Laliberté

Description

215 pages
Contains Photos, Bibliography, Index
$39.95
ISBN 2-89192-126-7
DDC 730'.92

Year

1990

Contributor

Reviewed by Terrence Paris

Terrence Paris is Public Services Librarian at Mount St. Vincent
University in Halifax.

Review

The contribution of writers to the definition of Quebec nationalism has
long been recognized; the ideological content of the work of visual
artists has been less extensively analyzed. Albert Laliberté
(1878–1953) was inspired by the labors and exploits of the pioneers
and public figures who helped create a unique society on the North
American continent. He expressed his pride and nostalgia in his vast
output of more than 700 sculptures, ranging from clay maquettes to a few
bronze monuments—such as his most famous commission depicting Dollard
Des Ormeaux, the hero of Long-Sault, flanked by a female figure
symbolizing Victory and France.

Laliberté appears alienated from the mainstream of twentieth-century
art, and, indeed from the whole of modern industrial civilization. The
titles of his symbolic figures suggest pessimism and anxiety—Le
Désespoir, L’Angoisse, Les Déchus—while his evocation of the hard,
simple lives of the farmer and the craftsman in his series of figurines
“Légendes, métiers et coutumes disparus du Canada” expresses a
yearning for past values and social mores. In 1935, Annette Doré
commented, “all his compositions bear the stamp of 1900: a taste for
circumlocution, symbols, something of the romantic.”
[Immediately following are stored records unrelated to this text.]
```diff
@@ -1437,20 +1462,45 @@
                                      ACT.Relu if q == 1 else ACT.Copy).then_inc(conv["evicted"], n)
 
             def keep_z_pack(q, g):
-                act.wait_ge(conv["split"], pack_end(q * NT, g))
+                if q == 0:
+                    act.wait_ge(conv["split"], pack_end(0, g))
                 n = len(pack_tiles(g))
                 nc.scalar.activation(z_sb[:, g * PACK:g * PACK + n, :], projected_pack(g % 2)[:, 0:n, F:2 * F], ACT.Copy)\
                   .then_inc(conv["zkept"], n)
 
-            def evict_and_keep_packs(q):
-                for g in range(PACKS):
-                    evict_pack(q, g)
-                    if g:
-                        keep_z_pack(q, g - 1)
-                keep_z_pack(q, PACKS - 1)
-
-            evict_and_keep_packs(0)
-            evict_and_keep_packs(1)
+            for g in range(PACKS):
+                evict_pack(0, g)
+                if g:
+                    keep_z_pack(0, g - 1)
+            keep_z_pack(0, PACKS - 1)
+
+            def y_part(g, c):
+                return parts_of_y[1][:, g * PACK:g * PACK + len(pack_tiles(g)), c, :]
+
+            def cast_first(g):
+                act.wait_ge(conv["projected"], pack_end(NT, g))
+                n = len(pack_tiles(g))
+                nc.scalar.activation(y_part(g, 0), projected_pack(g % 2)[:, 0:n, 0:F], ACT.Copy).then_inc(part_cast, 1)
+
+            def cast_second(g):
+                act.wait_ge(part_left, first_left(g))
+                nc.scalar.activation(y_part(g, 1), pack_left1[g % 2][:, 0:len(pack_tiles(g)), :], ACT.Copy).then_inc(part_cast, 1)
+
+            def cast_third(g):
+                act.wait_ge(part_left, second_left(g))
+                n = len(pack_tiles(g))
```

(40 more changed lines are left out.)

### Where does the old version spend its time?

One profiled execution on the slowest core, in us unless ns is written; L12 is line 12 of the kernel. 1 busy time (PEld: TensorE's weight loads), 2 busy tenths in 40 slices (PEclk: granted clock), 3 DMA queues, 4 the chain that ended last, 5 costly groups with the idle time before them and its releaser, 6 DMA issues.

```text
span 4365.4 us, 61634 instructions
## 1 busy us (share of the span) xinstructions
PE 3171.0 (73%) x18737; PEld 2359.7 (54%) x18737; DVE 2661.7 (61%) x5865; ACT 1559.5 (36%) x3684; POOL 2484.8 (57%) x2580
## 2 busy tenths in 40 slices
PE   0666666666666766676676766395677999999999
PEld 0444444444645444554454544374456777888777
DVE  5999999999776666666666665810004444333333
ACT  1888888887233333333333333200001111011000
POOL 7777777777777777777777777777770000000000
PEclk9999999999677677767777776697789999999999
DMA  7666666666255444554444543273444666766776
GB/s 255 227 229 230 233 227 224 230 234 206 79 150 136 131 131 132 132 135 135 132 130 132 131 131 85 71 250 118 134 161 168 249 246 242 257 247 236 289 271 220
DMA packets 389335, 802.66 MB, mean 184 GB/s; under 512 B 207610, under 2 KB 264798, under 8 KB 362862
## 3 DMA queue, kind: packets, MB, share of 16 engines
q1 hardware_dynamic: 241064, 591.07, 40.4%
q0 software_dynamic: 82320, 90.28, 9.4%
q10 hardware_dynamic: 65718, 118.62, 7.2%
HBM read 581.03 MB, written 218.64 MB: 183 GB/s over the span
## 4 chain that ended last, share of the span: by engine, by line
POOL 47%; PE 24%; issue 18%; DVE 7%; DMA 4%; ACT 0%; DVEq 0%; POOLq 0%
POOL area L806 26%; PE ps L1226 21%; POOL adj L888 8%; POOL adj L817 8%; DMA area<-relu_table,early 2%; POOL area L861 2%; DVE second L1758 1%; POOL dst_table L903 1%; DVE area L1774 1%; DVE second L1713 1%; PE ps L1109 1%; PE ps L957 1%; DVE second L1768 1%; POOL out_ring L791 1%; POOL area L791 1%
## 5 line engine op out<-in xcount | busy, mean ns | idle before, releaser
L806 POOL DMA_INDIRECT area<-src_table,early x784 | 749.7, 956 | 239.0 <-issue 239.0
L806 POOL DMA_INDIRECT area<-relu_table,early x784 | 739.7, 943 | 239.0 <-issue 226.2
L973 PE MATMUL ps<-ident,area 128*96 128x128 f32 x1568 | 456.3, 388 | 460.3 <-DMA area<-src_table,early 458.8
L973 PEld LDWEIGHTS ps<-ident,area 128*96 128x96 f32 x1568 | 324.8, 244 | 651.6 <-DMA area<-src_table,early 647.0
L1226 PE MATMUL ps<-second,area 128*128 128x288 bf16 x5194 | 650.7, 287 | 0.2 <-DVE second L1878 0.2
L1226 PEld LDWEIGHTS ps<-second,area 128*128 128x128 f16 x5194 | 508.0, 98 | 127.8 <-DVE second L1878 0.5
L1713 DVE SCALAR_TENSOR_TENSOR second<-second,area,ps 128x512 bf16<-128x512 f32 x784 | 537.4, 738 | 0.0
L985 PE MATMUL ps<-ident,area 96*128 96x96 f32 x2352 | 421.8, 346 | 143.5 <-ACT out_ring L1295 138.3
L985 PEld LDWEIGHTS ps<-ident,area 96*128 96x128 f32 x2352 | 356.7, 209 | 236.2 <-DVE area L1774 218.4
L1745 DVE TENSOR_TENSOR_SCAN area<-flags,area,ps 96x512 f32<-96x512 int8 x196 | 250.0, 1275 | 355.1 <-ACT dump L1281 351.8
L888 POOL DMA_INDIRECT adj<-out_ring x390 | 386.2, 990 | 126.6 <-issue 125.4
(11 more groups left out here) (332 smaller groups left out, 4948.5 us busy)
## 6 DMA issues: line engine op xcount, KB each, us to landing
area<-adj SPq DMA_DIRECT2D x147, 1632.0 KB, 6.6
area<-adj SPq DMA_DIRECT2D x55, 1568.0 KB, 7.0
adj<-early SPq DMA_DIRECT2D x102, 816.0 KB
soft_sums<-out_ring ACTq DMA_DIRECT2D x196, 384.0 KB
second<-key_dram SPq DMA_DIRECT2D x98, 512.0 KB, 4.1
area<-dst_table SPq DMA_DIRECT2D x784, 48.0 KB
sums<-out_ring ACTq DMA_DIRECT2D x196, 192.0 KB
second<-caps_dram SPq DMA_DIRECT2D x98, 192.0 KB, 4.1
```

The reproductions that make up the bulk of the catalogue compiled for
the 1990 retrospective at the Montreal Museum of Fine Arts indicate that
Laliberté felt no need to evolve a style beyond the one he learned
while a student at the Ecole des Beaux Arts in Paris. The photographs of
terracotta, plaster, bronze, and marble sculptures are arranged
chronologically, and are accompanied by extensive commentaries,
exhibition histories, and bibliographic notes. Cloutier does not try to
promote Laliberté as an important artist, but she does offer a context
in which his work can be appreciated as a noteworthy contribution to
Quebec’s cultural and ideological heritage.